# Designing Coaxial Output Shafts: Fatigue Analysis

• CPP
In summary, the design project involves creating two coaxial output shafts, with one being a hollow shaft that shares its axis with the interior shaft. The current problem is that all fatigue analysis done so far is based on solid shaft design, and there is uncertainty about determining the appropriate sizing for the hollow shaft. The suggestion to reference ASME B106.1M and use past testing data to account for alternating bending and torsional moments has been considered, and another potential solution is to derive the goodman equation and insert the diameter cross section for the hollow shaft.
CPP
Part of my design project requires that I design two coaxial output shafts. I've gone through and calculated the inner shaft based on deflection and Goodman fatigue criterion. The problem now is this: the other output shaft must be a hollow shaft that shares its axis with the interior shaft. All of the fatigue analysis I've done to estimate shaft sizing thus far is based on solid shaft design where solid dimension 'd' is the parameter being solved for. I can determine an approximate sizing based on bearing deflections but that's it for now. Any suggestions?

Thanks,

There's not a whole lot of difference between the two cases. You have a cross sectional moment of inertia that drives your stresses in either case.

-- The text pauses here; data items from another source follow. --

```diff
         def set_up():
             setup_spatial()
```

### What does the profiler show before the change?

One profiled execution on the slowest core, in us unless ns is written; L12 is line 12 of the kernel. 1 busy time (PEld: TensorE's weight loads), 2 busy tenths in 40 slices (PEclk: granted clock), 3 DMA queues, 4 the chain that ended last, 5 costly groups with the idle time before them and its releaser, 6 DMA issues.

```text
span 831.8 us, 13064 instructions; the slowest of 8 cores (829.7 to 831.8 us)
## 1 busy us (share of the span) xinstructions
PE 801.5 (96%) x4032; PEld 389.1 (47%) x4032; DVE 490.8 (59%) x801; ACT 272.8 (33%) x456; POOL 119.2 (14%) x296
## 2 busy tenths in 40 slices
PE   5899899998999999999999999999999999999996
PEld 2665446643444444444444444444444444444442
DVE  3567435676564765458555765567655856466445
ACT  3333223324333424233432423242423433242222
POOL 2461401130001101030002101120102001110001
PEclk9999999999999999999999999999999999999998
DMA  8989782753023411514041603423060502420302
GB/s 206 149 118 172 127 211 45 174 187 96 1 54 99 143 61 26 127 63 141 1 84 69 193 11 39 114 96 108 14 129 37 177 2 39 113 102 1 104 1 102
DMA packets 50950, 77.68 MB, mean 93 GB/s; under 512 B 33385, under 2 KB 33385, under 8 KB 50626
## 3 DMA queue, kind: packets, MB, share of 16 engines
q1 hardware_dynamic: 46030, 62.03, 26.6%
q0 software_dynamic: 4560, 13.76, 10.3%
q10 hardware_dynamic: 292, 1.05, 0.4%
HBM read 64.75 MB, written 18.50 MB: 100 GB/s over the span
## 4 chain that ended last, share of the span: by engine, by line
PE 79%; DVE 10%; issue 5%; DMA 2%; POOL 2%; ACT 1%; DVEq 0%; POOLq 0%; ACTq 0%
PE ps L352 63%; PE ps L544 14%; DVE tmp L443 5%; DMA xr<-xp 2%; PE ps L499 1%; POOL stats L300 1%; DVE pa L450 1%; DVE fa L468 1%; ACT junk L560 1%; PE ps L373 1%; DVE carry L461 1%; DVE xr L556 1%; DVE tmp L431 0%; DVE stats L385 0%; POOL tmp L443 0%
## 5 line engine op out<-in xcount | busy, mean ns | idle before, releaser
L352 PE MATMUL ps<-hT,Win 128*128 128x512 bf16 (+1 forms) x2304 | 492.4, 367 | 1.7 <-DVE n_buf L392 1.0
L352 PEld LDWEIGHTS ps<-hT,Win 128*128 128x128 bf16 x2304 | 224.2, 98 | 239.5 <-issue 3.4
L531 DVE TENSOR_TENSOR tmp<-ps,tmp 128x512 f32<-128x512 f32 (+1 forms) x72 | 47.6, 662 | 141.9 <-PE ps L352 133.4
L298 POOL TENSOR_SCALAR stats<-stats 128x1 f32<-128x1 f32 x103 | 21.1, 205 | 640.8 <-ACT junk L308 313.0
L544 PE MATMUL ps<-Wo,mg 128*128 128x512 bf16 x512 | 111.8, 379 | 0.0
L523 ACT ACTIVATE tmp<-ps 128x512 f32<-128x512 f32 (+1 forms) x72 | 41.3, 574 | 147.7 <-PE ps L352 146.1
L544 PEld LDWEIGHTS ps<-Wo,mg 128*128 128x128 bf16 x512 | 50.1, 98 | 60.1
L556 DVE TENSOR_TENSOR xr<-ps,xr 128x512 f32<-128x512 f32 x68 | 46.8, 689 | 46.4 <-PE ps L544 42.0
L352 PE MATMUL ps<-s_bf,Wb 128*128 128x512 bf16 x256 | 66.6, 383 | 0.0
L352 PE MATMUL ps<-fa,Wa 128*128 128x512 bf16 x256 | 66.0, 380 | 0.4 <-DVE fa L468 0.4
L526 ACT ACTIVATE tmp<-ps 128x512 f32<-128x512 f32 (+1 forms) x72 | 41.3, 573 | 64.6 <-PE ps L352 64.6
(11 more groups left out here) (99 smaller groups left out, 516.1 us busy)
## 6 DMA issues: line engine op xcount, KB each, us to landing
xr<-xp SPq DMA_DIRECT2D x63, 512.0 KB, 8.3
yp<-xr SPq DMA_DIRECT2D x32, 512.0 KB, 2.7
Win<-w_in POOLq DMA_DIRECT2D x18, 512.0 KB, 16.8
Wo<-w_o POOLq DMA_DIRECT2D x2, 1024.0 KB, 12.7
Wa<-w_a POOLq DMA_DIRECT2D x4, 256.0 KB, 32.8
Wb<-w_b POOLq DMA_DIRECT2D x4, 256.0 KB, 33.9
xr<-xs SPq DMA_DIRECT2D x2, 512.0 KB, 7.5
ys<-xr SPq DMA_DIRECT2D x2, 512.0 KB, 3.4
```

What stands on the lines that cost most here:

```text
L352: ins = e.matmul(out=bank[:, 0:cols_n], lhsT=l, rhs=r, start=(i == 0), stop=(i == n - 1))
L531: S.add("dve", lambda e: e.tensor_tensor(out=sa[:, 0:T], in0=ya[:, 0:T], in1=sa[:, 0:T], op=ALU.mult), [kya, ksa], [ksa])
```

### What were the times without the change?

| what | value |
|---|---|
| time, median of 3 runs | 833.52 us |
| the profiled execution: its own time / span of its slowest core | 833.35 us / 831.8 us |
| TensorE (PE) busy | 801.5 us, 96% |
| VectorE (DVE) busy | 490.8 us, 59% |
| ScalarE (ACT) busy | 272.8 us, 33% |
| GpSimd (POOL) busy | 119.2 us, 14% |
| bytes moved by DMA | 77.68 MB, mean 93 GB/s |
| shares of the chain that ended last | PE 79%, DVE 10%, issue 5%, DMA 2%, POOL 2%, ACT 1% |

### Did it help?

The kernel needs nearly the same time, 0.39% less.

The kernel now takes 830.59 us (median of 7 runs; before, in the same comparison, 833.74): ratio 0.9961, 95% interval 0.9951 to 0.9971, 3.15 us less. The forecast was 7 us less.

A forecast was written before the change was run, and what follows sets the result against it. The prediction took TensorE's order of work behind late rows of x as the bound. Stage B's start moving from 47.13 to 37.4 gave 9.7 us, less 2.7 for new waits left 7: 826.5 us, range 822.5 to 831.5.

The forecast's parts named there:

Have you had the opportunity to take a look at ASME B106.1M, Design of Transmission Shafting? In it there is a specified approach that uses past testing to provide an approach that takes into account both alternating bending moments and torsional moments.

I think I am going to chase down the derivation of the goodman equation and find where they insert the diameter cross section and then plug in my hollow shaft cross sectional area and find it that way. thanks

## 1. What is a coaxial output shaft?

A coaxial output shaft is a type of mechanical shaft that is used to transfer torque from one component to another, typically in a rotational motion. It consists of two concentric cylinders, with the inner cylinder (the drive shaft) rotating inside the outer cylinder (the driven shaft).

## 2. Why is fatigue analysis important in designing coaxial output shafts?

Fatigue analysis is important in designing coaxial output shafts because these components are subject to repeated and fluctuating loads, which can lead to failure over time. Fatigue analysis helps to determine the maximum stress levels that the shaft will experience and ensures that it can withstand the expected loads without failure.

## 3. What factors affect the fatigue life of coaxial output shafts?

There are several factors that can affect the fatigue life of coaxial output shafts, including the material properties, geometrical design, surface finish, and operating conditions. The material properties and design can determine the strength and durability of the shaft, while surface finish can impact the stress concentration and potential for cracks. Operating conditions such as temperature, speed, and load also play a role in the fatigue life of the shaft.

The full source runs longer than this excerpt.